The Georgia Court of Appeals has held that “immunity” from routine medical malpractice lawsuits during the COVID-19 pandemic does not apply to a claim arising out of elective back surgery. Plaintiff sought medical care from an orthopedic surgeon related to back pain. On February 28, 2020, Plaintiff agreed to elective surgery during an office visit. The pandemic started and Governor Kemp issued two emergency orders declaring that healthcare workers are essential emergency workers and providing legal liability immunity unless there was proof of gross negligence.

Plaintiff had the surgery in May 2020 and suffered a complication, eventually leading to a stroke and permanent disability. Plaintiffs sued the surgeon for professional negligence and amended the complaint to add claims for willfulness, gross negligence, and bad faith. Defendants asserted COVID-19 immunity under the executive orders and later statutory codification. Defendants moved to dismiss based on the immunity defense and moved to compel arbitration. The trial court denied both and the Court of Appeals affirmed.

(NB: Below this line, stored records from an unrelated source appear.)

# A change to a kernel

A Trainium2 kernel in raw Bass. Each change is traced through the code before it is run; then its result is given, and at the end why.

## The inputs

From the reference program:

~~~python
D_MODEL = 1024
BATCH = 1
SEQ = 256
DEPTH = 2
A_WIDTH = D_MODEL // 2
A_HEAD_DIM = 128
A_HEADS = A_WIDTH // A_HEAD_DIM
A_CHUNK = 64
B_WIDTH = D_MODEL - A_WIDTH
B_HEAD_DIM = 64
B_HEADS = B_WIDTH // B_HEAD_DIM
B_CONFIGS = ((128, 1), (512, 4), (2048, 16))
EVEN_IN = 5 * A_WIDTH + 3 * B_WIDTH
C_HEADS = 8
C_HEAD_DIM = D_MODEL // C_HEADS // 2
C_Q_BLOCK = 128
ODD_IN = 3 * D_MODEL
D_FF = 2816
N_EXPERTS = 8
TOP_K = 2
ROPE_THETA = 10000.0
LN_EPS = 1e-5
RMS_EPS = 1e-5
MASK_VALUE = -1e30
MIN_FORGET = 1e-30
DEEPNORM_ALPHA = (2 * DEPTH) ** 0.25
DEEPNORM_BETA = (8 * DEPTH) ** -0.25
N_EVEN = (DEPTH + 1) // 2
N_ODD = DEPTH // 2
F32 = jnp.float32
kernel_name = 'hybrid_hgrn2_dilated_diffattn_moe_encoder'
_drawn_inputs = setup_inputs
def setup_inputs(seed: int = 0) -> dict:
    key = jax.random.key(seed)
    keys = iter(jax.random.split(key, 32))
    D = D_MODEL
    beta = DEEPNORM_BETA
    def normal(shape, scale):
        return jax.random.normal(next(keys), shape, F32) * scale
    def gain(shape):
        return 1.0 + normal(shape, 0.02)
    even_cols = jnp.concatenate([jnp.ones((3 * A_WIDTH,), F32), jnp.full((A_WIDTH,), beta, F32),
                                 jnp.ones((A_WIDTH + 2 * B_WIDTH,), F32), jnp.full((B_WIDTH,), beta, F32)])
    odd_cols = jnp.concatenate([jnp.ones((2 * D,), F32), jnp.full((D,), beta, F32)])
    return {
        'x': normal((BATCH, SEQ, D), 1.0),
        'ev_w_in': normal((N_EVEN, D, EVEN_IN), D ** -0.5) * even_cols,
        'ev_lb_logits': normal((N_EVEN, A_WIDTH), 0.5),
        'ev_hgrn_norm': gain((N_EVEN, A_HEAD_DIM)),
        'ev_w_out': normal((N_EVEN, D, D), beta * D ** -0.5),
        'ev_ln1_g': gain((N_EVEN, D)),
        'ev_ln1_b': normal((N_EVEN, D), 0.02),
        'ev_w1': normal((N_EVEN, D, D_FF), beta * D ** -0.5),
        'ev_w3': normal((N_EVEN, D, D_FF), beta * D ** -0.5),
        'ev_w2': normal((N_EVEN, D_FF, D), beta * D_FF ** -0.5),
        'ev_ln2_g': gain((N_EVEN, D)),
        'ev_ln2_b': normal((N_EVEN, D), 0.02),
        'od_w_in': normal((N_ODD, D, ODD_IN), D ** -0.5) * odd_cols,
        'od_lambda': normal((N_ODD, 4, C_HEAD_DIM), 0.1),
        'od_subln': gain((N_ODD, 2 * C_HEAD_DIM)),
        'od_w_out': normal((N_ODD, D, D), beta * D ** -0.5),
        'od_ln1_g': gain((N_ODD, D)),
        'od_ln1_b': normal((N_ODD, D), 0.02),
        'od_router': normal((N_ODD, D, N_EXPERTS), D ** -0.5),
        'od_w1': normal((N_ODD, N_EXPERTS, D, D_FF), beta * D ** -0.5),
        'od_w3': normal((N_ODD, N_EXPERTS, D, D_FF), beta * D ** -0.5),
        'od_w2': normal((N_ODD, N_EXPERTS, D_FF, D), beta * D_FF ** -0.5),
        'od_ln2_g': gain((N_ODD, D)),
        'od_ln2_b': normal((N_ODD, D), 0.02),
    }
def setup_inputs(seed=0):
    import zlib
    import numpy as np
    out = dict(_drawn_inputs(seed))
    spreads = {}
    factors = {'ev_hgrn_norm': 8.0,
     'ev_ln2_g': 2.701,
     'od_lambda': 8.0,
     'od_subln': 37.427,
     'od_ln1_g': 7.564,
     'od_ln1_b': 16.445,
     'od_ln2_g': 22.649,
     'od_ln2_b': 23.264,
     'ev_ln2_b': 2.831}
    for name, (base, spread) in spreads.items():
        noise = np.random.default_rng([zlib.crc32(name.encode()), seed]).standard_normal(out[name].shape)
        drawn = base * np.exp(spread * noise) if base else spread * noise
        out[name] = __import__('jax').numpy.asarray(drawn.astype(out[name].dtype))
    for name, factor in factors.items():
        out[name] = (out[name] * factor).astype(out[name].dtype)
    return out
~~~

The COVID-19 executive orders and later statutory codification provided immunity to healthcare workers as “auxiliary emergency management workers” and that services provided by them “shall be considered emergency management activities.”  The statute further denominated such services as “emergency management activity.” Defendants argued that the spinal surgery was an emergency management activity because it was performed during the height of the pandemic. The Court of Appeals disagreed, holding that, in light of the entire executive order and statutory scheme and intent, the limited immunity provisions apply to emergency services only. Because Defendants were providing elective, non-emergent services that were unrelated to COVID-19, they were not entitled to immunity.

Take-home: although broadly worded in some respects, the COVID-19 emergency orders and statutory protections are limited to claims related to COVID-19. It remains to be seen where the line is drawn in terms of treatment of COVID-19 the immunity goes, but the outer limits have been defined.

The case is Resurgens, LLC v. Ervin, __ S.E.2d __, 2023 WL 7011731 (Oct. 25, 2023).